§ EXERCISE DETAILS
Search the records for "wrong" and copy each line that holds it.

#### INFORMATION SUPPLIED ####

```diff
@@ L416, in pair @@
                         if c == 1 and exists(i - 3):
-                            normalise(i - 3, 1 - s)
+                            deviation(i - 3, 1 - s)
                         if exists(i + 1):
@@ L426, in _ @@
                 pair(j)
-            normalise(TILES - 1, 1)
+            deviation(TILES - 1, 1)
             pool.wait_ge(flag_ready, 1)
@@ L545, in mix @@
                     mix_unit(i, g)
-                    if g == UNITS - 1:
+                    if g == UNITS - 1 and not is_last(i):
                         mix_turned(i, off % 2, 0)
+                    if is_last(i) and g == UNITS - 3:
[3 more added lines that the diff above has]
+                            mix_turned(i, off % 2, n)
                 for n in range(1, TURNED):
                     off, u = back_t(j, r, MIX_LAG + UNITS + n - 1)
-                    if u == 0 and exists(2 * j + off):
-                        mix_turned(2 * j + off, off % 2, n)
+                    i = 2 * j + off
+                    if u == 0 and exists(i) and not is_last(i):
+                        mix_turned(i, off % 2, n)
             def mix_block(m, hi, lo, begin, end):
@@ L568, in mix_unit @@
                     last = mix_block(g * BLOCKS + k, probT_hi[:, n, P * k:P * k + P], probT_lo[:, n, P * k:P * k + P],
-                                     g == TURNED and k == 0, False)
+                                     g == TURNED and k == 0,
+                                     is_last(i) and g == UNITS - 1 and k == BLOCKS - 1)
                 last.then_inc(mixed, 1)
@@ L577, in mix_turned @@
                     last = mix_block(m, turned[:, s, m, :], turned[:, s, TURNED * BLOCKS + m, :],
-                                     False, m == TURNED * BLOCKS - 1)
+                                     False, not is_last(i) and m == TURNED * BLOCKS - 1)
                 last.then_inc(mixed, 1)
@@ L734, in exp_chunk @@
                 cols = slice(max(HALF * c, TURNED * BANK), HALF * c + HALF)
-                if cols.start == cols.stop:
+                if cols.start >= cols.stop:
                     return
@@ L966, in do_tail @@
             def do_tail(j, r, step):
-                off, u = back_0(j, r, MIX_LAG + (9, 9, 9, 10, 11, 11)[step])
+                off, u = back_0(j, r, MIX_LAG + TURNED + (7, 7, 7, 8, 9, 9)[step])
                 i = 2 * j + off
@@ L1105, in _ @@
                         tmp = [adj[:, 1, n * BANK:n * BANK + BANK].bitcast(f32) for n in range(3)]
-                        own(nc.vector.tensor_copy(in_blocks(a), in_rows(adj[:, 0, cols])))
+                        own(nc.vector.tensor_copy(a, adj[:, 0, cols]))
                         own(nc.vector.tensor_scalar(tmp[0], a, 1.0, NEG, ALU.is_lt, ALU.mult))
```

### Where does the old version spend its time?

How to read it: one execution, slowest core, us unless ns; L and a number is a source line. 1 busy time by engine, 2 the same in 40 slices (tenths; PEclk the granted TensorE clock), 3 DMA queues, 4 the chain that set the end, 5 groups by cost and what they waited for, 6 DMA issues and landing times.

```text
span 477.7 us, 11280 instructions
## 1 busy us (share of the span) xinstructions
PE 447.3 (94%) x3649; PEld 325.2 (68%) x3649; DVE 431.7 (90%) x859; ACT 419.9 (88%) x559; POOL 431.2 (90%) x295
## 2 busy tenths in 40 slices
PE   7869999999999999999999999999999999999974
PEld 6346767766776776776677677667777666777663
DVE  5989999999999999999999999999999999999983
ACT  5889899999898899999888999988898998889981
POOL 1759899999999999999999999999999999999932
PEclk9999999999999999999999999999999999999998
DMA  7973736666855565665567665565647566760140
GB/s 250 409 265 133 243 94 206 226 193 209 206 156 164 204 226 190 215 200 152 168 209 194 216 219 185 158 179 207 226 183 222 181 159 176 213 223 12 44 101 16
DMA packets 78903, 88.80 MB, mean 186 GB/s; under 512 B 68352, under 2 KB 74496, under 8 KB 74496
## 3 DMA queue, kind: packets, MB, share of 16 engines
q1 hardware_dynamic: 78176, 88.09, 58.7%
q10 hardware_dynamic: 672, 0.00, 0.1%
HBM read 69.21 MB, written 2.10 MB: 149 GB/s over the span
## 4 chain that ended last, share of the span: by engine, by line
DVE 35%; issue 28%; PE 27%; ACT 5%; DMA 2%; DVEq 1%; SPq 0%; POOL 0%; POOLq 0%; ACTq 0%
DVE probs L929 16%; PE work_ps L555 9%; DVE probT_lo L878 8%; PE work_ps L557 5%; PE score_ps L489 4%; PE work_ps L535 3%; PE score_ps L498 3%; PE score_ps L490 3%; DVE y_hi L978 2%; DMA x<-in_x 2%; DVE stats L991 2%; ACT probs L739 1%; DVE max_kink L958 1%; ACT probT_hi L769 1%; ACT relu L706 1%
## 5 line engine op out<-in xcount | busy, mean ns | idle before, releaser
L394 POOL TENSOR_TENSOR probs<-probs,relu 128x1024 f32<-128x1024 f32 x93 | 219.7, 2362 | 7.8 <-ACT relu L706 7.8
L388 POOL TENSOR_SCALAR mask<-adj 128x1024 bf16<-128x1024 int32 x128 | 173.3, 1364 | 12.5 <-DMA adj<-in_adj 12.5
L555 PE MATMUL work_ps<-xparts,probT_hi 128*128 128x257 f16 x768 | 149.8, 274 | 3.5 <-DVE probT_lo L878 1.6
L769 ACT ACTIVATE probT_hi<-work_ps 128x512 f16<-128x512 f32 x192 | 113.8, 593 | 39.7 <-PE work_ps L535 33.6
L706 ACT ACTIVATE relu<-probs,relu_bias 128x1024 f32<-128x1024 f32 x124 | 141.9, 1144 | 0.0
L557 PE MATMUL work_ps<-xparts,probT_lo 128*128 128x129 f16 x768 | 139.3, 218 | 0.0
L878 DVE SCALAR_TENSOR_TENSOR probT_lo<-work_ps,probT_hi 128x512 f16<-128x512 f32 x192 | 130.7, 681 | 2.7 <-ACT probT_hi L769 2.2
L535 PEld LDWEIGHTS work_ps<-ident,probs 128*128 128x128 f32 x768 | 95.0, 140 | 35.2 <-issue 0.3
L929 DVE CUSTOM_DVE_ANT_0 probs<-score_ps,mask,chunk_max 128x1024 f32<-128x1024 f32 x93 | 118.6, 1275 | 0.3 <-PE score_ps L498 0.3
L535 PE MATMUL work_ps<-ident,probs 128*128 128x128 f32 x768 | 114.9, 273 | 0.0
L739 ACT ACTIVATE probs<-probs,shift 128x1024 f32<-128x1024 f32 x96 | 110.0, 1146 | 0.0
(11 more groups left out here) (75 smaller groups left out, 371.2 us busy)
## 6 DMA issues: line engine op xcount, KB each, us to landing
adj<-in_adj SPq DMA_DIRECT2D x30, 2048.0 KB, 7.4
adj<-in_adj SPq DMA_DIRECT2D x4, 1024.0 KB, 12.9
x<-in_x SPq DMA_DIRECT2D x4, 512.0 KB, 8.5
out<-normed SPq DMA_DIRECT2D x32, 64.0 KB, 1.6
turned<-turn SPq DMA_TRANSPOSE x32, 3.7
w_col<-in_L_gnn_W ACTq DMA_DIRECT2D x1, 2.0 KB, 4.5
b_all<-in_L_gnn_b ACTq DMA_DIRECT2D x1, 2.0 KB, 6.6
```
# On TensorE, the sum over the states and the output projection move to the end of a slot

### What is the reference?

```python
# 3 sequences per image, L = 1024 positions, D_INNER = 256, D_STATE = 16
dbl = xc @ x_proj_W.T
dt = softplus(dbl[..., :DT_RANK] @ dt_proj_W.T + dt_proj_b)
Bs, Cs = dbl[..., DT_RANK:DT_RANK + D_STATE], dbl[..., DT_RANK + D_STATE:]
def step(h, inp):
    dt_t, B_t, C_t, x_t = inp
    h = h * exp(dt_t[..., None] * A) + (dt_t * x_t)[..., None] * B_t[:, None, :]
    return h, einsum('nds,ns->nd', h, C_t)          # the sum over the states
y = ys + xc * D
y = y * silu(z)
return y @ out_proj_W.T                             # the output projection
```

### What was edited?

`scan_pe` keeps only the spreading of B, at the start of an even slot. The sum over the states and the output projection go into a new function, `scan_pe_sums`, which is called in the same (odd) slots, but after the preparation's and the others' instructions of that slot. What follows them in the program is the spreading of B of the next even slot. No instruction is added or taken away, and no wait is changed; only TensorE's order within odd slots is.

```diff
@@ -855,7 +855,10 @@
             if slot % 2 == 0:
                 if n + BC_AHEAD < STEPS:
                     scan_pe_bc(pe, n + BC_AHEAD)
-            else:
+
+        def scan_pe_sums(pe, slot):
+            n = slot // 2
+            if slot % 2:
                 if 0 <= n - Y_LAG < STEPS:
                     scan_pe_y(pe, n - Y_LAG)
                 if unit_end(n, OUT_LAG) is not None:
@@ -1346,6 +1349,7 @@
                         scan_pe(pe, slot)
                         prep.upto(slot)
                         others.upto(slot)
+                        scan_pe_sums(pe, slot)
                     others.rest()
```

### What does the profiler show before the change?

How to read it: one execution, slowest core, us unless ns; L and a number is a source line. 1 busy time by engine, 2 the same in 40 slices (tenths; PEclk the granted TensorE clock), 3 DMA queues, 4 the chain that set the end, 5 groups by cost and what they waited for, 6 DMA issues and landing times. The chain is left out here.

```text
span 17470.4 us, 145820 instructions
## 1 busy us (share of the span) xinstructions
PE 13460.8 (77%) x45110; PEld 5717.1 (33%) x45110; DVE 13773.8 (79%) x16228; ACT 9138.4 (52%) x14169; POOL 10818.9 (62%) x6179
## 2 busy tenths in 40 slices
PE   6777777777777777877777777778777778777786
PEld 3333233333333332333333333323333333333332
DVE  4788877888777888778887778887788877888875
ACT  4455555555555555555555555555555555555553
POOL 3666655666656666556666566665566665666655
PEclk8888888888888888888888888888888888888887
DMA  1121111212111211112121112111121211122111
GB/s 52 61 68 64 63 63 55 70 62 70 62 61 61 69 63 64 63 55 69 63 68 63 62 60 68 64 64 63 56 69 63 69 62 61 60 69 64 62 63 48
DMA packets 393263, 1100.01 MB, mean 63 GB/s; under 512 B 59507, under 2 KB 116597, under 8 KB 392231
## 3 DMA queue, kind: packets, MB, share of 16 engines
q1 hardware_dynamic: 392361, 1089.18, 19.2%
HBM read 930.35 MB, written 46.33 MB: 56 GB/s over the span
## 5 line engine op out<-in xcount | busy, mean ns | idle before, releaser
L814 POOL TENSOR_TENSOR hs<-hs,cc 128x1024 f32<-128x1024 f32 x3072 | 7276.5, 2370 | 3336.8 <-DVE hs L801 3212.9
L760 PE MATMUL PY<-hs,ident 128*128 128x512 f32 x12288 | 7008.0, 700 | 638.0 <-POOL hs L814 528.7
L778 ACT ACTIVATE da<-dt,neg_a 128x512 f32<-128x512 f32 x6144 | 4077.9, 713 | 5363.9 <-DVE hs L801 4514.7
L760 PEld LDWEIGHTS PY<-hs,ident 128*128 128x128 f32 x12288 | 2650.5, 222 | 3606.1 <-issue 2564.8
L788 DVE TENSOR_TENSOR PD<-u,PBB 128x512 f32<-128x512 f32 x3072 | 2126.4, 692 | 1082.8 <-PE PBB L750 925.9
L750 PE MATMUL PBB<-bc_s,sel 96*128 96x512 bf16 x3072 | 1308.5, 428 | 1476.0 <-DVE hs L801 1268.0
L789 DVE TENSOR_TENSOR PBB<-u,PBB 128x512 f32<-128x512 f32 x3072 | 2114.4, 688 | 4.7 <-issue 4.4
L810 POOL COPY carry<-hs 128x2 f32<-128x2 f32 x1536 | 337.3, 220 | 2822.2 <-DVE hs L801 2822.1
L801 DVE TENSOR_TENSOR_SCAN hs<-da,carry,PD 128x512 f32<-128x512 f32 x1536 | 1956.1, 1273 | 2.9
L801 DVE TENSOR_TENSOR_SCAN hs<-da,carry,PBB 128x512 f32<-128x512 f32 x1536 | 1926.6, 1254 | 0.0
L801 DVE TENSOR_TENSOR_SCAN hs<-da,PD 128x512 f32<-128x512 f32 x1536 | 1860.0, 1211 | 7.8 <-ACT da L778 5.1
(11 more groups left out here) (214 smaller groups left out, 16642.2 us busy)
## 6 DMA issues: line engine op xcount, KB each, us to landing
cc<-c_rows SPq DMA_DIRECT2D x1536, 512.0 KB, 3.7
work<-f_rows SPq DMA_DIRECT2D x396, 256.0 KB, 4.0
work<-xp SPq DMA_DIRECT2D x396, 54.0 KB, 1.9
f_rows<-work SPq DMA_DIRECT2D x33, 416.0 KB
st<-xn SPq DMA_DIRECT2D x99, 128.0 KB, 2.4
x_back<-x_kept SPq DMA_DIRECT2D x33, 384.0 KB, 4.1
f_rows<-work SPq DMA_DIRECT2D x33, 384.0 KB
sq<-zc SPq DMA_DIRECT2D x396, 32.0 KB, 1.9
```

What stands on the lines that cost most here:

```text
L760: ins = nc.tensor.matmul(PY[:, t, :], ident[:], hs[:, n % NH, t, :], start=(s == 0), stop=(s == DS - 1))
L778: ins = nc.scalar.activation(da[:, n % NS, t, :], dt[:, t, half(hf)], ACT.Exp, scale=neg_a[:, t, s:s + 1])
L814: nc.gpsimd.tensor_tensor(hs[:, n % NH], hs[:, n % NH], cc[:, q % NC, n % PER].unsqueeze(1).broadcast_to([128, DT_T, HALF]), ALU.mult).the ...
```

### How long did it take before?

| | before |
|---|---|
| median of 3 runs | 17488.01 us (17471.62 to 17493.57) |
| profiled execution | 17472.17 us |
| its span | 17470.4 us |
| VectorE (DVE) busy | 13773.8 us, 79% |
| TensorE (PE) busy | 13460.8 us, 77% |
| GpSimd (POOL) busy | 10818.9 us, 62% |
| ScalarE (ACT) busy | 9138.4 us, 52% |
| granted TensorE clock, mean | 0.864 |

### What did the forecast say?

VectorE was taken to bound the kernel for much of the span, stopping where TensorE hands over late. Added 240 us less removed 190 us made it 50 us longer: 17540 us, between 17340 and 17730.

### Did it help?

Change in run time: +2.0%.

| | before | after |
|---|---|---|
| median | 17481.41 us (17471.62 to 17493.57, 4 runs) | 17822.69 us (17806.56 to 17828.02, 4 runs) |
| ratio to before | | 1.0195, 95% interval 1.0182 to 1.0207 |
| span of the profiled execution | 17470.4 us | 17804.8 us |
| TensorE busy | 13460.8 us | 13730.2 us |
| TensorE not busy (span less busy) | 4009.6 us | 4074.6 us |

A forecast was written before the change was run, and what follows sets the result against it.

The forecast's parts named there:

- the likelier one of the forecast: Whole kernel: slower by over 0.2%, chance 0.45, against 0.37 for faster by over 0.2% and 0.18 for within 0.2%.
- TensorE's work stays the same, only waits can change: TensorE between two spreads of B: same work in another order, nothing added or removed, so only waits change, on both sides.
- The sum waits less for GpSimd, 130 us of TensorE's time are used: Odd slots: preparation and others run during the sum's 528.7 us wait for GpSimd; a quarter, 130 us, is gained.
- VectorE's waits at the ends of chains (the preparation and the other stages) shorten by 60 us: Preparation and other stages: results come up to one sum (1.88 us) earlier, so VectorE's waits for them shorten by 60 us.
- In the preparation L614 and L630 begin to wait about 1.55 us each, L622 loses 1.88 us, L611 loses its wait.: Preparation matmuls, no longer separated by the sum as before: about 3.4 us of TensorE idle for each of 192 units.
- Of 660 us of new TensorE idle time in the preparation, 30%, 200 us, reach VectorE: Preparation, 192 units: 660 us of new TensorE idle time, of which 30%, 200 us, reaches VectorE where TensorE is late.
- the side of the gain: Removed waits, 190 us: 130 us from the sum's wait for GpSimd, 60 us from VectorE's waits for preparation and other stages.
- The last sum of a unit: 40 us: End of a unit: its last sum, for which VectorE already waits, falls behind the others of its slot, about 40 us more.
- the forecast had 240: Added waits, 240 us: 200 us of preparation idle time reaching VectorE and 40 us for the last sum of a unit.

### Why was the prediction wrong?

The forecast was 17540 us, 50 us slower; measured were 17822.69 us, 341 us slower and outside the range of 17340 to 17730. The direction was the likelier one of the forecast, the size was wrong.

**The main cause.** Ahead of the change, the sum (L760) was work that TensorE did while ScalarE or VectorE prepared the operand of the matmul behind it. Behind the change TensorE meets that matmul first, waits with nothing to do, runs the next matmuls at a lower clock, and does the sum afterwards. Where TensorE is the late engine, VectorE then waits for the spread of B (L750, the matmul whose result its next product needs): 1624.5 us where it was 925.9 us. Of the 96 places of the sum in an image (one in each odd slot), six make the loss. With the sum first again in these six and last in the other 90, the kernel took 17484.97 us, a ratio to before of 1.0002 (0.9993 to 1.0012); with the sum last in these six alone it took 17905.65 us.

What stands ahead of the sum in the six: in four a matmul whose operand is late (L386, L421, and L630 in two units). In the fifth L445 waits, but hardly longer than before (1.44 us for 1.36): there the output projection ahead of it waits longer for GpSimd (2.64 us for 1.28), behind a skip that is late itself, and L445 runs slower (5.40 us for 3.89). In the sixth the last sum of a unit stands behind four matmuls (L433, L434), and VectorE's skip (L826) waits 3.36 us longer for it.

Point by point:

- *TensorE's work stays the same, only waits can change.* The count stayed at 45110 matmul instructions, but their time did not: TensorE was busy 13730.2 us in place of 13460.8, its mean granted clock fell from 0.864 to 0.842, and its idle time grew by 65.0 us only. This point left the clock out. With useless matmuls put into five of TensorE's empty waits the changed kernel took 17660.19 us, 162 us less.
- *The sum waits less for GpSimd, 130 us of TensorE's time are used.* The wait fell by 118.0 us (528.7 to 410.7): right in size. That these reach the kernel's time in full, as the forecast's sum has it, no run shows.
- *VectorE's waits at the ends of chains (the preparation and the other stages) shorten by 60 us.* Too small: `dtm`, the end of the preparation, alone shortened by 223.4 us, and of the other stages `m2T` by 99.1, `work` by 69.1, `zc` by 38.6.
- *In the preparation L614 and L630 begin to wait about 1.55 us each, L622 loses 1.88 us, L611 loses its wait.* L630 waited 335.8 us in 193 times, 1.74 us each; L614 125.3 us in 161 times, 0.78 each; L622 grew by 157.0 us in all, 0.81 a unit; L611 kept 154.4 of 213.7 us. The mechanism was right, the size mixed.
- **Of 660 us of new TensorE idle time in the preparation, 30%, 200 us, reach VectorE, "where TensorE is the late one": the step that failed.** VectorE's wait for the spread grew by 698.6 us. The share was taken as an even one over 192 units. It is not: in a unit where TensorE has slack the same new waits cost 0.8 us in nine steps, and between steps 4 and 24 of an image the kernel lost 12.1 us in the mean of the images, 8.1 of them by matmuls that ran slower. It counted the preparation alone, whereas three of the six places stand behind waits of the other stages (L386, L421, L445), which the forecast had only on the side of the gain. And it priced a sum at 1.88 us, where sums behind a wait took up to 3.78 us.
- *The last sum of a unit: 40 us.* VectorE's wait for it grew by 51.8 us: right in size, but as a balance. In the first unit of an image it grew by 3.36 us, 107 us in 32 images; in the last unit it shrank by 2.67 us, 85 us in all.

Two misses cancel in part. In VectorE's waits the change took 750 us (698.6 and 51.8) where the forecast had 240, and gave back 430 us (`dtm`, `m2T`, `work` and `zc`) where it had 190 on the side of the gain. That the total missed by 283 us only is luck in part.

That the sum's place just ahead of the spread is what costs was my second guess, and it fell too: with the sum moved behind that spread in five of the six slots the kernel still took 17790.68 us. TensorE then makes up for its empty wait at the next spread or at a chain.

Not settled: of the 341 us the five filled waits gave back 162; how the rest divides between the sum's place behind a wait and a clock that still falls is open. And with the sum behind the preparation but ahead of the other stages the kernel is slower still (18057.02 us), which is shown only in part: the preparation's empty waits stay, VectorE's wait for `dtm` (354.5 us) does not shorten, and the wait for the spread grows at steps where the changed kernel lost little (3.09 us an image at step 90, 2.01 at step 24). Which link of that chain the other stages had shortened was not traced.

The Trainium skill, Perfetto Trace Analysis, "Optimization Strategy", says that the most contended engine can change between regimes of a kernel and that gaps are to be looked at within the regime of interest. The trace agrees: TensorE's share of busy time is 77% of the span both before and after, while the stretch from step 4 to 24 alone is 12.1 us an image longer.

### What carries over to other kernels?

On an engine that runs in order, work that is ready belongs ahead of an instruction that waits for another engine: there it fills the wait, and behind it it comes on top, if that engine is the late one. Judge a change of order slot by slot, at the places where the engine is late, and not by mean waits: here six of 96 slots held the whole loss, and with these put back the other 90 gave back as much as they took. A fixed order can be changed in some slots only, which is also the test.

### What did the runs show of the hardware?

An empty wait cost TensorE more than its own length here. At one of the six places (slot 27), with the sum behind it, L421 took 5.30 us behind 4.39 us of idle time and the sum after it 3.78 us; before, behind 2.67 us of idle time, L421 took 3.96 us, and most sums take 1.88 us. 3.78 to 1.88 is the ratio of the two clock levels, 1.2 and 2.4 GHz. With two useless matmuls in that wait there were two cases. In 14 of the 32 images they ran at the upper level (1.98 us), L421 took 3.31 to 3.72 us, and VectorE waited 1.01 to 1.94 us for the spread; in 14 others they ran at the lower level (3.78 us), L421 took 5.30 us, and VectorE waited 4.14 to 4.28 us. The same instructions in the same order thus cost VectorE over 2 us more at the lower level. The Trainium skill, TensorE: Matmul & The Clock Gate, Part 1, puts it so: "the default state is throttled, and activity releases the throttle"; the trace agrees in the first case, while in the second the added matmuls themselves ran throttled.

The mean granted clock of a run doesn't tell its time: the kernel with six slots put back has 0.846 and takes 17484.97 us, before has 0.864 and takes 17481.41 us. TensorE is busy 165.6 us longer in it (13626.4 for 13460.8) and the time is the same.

####

§ SOLUTION FOR THIS EXERCISE
### Why was the prediction wrong?
The forecast was 17540 us, 50 us slower; measured were 17822.69 us, 341 us slower and outside the range of 17340 to 17730. The direction was the likelier one of the forecast, the size was wrong.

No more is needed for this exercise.